• _TASK INSTRUCTIONS_
Once the line containing "The run confirms" is found in the records below, return it and each following line exactly, up to and including the line containing "The trace in", and nothing else.

• _Entries taken from a collection_
((
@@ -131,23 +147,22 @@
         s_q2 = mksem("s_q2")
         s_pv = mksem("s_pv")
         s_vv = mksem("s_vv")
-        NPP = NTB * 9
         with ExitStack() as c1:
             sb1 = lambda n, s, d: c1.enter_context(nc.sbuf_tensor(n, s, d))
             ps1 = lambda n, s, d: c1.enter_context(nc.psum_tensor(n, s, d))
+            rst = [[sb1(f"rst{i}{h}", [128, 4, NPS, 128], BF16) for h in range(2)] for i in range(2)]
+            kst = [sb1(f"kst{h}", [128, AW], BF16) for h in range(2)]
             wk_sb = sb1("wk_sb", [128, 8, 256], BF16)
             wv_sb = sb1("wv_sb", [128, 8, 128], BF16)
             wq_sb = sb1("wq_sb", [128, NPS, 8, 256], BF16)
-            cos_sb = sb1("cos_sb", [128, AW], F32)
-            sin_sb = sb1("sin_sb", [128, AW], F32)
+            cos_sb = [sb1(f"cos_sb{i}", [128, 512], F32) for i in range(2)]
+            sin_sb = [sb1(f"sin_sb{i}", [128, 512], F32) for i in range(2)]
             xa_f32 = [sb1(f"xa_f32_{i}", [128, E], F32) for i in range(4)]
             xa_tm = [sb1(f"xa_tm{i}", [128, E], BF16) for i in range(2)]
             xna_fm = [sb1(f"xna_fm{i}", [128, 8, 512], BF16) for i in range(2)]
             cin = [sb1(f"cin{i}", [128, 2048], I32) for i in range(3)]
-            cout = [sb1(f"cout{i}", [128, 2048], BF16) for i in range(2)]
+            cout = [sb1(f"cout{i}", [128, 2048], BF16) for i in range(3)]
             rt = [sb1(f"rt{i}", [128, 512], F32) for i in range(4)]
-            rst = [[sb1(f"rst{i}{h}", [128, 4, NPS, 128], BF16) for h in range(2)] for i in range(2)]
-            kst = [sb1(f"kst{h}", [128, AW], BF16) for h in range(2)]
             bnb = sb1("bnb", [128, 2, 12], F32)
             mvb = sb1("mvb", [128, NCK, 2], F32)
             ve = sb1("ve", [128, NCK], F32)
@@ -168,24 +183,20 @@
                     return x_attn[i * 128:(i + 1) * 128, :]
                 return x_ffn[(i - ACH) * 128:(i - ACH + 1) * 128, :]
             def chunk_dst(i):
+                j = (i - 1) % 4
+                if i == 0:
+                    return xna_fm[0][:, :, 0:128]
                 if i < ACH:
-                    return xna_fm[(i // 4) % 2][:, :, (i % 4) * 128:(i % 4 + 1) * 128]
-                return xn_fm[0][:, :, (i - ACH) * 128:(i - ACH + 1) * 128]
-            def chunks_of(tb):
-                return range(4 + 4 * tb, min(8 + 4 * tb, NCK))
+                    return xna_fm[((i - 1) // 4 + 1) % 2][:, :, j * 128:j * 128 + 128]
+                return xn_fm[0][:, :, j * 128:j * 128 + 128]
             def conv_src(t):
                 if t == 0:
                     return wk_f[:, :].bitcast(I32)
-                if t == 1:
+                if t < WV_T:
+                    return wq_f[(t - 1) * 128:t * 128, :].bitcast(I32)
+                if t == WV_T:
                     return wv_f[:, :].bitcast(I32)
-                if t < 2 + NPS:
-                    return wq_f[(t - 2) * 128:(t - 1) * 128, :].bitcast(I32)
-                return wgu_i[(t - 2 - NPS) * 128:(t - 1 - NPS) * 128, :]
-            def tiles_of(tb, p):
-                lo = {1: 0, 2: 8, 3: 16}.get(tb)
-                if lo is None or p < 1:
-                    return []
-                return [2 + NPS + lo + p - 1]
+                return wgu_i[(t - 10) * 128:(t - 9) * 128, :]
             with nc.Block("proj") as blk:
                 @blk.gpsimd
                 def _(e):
))
((
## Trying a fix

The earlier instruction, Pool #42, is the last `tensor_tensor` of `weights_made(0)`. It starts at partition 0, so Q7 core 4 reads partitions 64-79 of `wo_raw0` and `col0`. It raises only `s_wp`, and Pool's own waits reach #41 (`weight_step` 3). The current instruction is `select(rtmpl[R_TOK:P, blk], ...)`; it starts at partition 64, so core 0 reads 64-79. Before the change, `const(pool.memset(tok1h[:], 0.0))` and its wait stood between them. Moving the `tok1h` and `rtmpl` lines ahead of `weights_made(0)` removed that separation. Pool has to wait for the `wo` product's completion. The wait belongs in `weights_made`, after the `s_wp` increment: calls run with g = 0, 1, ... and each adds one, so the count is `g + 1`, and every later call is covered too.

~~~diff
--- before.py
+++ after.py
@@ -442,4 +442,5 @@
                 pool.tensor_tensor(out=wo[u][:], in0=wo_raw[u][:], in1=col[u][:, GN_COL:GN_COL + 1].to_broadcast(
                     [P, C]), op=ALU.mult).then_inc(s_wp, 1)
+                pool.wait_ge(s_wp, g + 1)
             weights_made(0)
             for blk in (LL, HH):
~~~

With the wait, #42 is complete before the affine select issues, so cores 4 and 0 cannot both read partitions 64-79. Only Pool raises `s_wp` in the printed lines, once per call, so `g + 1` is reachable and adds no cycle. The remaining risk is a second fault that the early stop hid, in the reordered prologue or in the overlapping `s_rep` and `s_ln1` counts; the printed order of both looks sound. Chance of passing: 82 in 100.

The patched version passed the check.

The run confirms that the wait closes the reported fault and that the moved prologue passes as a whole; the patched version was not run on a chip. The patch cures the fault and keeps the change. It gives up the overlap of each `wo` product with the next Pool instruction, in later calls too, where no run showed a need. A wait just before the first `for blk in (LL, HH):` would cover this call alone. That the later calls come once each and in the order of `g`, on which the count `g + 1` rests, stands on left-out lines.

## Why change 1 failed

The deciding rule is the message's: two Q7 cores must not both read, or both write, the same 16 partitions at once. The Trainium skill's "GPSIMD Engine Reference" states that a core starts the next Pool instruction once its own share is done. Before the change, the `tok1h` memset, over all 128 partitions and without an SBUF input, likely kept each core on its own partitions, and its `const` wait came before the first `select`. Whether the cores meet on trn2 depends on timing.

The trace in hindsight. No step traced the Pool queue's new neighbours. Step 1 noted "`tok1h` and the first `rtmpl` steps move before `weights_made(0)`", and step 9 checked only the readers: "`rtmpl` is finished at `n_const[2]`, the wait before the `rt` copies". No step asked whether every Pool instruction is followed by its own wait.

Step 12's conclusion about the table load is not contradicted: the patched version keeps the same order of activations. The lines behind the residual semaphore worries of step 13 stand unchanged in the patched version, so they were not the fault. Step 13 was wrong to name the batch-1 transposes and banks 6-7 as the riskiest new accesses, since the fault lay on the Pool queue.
))
• _TASK OUTPUT_
The run confirms that the wait closes the reported fault and that the moved prologue passes as a whole; the patched version was not run on a chip. The patch cures the fault and keeps the change. It gives up the overlap of each `wo` product with the next Pool instruction, in later calls too, where no run showed a need. A wait just before the first `for blk in (LL, HH):` would cover this call alone. That the later calls come once each and in the order of `g`, on which the count `g + 1` rests, stands on left-out lines.

## Why change 1 failed

The deciding rule is the message's: two Q7 cores must not both read, or both write, the same 16 partitions at once. The Trainium skill's "GPSIMD Engine Reference" states that a core starts the next Pool instruction once its own share is done. Before the change, the `tok1h` memset, over all 128 partitions and without an SBUF input, likely kept each core on its own partitions, and its `const` wait came before the first `select`. Whether the cores meet on trn2 depends on timing.

The trace in hindsight. No step traced the Pool queue's new neighbours. Step 1 noted "`tok1h` and the first `rtmpl` steps move before `weights_made(0)`", and step 9 checked only the readers: "`rtmpl` is finished at `n_const[2]`, the wait before the `rt` copies". No step asked whether every Pool instruction is followed by its own wait.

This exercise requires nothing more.